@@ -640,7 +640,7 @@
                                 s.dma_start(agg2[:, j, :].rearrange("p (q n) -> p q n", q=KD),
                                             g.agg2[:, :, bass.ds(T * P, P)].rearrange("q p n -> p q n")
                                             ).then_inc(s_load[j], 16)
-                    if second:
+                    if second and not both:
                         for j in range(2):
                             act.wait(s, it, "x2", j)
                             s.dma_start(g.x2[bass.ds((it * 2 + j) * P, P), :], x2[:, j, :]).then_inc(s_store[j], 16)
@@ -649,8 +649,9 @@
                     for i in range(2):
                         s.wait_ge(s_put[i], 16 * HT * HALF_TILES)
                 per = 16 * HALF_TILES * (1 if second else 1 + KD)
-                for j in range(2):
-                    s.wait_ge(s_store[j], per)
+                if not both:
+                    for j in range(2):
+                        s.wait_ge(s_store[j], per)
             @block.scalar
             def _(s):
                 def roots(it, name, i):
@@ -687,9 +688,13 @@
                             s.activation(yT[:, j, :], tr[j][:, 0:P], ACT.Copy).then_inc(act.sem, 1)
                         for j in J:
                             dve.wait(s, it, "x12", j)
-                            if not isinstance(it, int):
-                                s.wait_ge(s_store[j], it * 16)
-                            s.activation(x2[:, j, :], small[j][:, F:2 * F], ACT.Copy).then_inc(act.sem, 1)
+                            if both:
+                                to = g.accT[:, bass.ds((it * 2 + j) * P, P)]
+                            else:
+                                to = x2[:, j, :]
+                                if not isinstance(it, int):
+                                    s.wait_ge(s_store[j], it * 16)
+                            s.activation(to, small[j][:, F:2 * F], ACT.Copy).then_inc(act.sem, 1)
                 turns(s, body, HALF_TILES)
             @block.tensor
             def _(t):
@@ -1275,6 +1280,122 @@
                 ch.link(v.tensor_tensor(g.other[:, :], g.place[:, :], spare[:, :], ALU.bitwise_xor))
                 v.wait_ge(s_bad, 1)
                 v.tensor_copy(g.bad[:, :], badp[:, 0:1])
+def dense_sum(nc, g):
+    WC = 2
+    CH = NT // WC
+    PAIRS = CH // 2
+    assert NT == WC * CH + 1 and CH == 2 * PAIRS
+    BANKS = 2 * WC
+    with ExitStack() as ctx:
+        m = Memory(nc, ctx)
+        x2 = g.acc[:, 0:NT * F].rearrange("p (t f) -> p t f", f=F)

+++

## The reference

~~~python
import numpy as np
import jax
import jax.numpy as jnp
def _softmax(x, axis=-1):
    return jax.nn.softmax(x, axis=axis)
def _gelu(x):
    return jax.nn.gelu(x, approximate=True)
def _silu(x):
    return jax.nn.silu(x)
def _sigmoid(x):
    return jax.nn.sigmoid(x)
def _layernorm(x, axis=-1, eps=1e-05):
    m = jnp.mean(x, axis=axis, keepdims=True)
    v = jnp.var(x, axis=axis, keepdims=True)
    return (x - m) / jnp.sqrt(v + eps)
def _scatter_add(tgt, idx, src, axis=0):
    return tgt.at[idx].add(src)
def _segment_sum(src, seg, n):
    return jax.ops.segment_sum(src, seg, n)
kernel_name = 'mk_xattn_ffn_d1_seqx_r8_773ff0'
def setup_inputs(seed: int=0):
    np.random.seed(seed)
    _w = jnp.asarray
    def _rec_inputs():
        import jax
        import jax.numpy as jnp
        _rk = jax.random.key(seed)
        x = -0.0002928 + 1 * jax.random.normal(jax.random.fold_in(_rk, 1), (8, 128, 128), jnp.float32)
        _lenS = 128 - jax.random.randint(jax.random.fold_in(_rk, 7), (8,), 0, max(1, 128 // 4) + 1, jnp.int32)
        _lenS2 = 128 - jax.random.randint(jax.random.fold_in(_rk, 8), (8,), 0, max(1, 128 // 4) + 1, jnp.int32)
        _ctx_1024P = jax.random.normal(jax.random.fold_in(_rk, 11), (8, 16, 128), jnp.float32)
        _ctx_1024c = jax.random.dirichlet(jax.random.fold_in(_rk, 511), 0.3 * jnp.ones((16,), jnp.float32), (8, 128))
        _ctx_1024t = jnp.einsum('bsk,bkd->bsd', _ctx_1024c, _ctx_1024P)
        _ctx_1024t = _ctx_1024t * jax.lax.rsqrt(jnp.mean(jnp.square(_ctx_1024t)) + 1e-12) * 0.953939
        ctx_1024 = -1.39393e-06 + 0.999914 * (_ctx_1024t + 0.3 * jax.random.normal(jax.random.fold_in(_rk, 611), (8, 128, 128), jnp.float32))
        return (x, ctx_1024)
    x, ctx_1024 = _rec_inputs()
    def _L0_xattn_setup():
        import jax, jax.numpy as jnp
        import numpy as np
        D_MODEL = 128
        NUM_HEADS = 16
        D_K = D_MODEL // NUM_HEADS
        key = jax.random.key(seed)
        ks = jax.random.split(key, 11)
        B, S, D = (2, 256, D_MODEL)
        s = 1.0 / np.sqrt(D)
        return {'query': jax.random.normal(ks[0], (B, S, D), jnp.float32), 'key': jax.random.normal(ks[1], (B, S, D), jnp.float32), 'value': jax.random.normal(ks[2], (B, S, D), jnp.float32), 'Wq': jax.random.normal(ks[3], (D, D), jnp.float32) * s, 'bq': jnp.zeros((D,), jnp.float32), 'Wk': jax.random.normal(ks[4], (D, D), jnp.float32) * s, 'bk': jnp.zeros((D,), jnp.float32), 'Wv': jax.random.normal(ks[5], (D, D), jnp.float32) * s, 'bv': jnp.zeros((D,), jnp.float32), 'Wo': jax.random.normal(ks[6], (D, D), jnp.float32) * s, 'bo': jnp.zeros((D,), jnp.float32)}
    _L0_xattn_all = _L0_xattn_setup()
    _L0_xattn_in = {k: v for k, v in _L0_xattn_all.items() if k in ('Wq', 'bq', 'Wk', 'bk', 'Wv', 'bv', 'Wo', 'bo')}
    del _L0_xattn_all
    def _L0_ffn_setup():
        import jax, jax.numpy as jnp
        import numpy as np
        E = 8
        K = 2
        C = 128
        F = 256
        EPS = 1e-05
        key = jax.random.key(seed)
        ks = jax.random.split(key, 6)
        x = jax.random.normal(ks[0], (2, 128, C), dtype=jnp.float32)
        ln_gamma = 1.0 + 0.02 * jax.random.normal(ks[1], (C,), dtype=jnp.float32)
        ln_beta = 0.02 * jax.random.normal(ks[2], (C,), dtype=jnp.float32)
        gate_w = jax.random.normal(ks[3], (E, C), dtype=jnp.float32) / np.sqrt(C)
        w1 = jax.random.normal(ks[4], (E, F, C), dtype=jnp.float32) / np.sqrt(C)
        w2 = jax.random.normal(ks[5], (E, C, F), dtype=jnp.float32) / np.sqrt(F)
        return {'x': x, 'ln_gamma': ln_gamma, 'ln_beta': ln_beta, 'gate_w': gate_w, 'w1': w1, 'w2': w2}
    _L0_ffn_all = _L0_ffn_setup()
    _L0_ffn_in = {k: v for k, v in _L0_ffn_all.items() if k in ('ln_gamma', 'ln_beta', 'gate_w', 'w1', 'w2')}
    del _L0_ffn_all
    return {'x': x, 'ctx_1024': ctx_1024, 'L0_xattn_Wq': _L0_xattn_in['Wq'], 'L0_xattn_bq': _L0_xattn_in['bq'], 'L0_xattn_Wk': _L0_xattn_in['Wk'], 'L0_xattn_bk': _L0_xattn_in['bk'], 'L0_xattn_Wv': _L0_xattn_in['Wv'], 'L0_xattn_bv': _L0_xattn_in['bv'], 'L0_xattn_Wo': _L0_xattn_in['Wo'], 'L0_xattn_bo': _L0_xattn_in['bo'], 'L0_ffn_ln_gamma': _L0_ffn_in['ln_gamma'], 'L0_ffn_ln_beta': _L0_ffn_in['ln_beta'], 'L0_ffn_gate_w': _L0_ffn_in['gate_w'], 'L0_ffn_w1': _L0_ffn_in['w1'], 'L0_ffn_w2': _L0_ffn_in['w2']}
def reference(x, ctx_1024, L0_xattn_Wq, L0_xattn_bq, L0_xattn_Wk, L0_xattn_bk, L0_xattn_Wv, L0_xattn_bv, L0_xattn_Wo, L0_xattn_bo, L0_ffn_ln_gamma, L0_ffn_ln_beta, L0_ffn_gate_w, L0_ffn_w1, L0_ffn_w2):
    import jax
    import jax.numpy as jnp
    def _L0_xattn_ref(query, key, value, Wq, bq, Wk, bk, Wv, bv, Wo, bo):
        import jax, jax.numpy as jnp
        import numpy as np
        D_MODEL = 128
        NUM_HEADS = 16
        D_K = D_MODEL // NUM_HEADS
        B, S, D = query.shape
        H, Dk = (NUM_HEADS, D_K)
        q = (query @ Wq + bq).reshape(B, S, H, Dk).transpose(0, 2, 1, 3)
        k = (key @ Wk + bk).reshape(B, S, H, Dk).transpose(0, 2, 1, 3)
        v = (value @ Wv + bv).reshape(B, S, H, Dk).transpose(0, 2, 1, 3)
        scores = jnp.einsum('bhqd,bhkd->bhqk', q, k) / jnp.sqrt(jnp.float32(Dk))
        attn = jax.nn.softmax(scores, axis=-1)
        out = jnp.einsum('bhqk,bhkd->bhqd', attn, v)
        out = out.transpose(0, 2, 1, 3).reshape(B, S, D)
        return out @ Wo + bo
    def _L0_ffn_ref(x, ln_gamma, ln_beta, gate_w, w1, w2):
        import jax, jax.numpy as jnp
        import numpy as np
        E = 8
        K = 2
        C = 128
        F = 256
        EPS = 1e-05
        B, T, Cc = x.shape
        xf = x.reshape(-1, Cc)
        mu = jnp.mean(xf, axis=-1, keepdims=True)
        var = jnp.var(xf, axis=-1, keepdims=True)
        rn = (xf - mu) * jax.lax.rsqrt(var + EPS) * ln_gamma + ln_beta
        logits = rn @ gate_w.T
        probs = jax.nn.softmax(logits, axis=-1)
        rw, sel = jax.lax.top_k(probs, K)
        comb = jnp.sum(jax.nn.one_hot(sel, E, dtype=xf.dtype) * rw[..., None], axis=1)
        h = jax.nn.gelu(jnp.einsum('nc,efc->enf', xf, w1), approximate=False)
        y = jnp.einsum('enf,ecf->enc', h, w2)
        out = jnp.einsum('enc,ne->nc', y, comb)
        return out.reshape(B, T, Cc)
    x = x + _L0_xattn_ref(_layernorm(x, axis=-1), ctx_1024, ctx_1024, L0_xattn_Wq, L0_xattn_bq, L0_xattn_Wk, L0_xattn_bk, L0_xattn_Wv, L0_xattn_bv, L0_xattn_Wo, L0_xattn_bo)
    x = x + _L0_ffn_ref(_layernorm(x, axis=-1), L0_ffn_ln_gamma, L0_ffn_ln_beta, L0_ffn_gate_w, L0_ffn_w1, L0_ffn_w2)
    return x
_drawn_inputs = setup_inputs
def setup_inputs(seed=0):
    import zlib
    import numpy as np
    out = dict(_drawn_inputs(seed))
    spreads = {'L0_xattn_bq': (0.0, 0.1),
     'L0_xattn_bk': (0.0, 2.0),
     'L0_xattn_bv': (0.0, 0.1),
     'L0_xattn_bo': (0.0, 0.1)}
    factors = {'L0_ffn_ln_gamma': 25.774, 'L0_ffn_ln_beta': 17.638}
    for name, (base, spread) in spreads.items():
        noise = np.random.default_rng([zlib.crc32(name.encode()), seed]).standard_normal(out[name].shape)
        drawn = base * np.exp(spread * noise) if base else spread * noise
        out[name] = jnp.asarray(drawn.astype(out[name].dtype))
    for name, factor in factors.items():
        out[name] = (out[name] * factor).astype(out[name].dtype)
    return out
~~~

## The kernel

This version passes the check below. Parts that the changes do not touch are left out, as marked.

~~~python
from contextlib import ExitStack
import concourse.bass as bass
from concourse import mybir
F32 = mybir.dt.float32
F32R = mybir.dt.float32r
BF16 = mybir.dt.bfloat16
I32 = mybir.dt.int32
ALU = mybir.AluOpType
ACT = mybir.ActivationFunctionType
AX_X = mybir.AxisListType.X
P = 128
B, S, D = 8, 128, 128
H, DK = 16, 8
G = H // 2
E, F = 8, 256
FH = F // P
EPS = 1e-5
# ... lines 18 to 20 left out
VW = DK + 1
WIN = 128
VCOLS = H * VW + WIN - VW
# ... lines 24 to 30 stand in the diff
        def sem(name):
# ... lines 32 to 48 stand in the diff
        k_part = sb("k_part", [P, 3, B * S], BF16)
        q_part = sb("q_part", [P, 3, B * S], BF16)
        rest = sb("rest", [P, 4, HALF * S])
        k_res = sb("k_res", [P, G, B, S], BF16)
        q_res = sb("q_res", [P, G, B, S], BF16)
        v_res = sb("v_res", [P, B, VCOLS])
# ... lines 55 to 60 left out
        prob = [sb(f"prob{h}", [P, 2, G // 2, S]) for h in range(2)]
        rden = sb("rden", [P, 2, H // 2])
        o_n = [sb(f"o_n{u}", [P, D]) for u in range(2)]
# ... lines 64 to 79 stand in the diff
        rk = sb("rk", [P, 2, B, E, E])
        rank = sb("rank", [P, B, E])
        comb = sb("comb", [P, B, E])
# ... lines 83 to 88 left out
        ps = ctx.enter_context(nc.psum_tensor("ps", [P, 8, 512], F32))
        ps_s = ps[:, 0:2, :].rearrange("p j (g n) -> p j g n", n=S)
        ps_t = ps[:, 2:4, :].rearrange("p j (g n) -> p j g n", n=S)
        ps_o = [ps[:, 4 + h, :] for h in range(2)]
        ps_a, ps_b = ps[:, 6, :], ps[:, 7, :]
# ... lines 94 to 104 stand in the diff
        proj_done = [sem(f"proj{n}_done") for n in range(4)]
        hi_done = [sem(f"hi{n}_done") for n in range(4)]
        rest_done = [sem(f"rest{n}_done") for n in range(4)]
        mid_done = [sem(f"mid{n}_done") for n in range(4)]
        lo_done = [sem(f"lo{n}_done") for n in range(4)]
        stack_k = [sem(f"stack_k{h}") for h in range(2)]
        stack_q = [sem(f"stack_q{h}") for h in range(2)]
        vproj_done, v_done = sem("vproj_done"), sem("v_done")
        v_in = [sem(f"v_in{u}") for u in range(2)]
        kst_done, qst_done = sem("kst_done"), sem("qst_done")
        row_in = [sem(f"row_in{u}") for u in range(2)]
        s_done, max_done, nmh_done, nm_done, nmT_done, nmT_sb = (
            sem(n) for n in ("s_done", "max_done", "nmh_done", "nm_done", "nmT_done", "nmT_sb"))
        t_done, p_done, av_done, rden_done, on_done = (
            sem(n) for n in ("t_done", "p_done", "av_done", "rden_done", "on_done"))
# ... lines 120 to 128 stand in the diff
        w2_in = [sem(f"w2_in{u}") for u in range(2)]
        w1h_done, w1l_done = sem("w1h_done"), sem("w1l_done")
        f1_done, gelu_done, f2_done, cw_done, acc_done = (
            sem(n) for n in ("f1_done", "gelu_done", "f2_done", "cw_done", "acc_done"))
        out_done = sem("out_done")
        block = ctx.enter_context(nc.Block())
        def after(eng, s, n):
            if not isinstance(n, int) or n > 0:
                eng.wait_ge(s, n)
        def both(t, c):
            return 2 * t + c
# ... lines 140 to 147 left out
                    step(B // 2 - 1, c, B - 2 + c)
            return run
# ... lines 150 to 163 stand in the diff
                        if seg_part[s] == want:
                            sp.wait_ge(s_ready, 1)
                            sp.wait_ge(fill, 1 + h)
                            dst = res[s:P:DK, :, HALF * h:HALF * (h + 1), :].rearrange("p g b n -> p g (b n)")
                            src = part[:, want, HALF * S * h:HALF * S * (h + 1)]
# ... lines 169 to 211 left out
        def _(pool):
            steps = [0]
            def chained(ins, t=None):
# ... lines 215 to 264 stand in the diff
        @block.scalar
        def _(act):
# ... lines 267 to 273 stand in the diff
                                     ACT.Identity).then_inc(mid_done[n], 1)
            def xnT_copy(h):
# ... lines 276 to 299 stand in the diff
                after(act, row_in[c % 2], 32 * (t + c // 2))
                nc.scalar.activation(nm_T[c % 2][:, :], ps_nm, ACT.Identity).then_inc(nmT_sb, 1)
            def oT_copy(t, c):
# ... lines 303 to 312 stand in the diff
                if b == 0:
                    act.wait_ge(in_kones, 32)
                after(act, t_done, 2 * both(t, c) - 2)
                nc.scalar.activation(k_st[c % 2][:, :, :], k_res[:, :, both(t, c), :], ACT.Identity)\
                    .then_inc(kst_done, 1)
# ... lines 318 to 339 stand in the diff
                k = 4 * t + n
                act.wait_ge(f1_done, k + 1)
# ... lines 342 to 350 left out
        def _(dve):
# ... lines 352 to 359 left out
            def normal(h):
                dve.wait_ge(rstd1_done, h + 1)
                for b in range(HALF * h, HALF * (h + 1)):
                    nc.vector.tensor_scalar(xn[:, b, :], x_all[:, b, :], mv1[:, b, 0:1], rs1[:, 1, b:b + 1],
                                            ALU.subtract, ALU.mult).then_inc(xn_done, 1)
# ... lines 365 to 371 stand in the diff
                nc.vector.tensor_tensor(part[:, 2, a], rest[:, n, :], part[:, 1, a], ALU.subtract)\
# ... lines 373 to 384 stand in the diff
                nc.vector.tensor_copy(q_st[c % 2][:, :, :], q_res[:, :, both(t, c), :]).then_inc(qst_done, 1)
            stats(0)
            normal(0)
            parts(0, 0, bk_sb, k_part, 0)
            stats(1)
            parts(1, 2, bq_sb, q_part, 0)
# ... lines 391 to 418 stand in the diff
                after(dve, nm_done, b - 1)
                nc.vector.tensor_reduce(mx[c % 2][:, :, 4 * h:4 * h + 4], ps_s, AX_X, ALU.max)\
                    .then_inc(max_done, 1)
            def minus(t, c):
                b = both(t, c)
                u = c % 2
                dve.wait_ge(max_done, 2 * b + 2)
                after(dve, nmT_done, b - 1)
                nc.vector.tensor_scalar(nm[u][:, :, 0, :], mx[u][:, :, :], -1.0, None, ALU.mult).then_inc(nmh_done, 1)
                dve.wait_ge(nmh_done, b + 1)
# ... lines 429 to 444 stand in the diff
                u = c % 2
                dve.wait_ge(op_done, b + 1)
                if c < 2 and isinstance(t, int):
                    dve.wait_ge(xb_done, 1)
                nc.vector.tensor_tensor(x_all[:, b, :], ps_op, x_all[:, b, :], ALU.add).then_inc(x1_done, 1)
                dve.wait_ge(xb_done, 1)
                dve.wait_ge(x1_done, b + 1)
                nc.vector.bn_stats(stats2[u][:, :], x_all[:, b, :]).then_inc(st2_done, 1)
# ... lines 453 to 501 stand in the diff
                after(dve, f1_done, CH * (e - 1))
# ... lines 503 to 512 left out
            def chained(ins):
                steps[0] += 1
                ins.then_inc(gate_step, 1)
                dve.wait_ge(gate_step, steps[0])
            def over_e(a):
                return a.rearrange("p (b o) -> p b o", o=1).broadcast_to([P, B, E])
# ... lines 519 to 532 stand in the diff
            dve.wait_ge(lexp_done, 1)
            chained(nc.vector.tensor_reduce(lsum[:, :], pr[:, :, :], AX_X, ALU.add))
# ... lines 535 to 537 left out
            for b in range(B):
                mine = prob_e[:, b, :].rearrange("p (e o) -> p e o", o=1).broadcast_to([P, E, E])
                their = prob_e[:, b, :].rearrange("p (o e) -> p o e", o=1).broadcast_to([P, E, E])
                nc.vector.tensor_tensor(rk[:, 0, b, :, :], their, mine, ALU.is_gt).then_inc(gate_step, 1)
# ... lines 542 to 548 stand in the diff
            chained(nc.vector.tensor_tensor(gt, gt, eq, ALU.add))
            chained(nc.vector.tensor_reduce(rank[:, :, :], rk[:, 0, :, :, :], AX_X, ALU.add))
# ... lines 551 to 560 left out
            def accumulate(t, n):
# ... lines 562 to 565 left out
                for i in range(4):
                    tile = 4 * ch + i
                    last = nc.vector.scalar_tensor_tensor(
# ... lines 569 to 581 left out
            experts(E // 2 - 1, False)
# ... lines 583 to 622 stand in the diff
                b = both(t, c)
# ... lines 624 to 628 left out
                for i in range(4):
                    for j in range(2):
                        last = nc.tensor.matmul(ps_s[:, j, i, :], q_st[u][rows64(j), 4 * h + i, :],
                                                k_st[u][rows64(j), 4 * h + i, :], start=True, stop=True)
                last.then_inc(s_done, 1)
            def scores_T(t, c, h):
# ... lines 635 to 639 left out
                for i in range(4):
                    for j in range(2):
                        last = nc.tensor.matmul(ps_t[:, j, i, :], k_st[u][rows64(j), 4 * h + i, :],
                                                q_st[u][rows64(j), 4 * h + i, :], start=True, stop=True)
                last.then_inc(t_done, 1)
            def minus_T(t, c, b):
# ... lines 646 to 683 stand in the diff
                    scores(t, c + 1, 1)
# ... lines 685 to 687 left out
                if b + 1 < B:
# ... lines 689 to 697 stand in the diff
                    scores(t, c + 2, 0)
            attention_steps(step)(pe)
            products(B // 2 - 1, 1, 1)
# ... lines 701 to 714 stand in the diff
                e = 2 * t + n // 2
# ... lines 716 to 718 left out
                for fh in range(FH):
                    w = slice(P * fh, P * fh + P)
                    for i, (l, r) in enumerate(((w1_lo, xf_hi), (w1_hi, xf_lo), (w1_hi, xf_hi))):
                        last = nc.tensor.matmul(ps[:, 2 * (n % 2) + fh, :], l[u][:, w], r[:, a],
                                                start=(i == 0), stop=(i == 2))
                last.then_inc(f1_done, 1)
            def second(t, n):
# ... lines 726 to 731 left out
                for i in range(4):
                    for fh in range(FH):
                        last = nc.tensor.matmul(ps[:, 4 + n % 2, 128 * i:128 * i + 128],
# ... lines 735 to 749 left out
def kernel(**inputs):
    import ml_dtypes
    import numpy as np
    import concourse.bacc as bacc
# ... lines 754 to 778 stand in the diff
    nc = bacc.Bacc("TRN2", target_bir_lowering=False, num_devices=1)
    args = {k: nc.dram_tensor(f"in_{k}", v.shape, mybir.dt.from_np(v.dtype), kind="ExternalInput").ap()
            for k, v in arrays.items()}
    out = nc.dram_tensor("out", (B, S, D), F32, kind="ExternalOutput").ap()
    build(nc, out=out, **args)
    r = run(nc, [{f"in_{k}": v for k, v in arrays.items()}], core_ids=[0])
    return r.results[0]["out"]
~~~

+++

◆ WHAT THE TASK ASKS: Lines in the data that hold "comb" must be located and copied.

◆ ANSWER FOR THIS EXERCISE:
        comb = jnp.sum(jax.nn.one_hot(sel, E, dtype=xf.dtype) * rw[..., None], axis=1)
        out = jnp.einsum('enc,ne->nc', y, comb)
        comb = sb("comb", [P, B, E])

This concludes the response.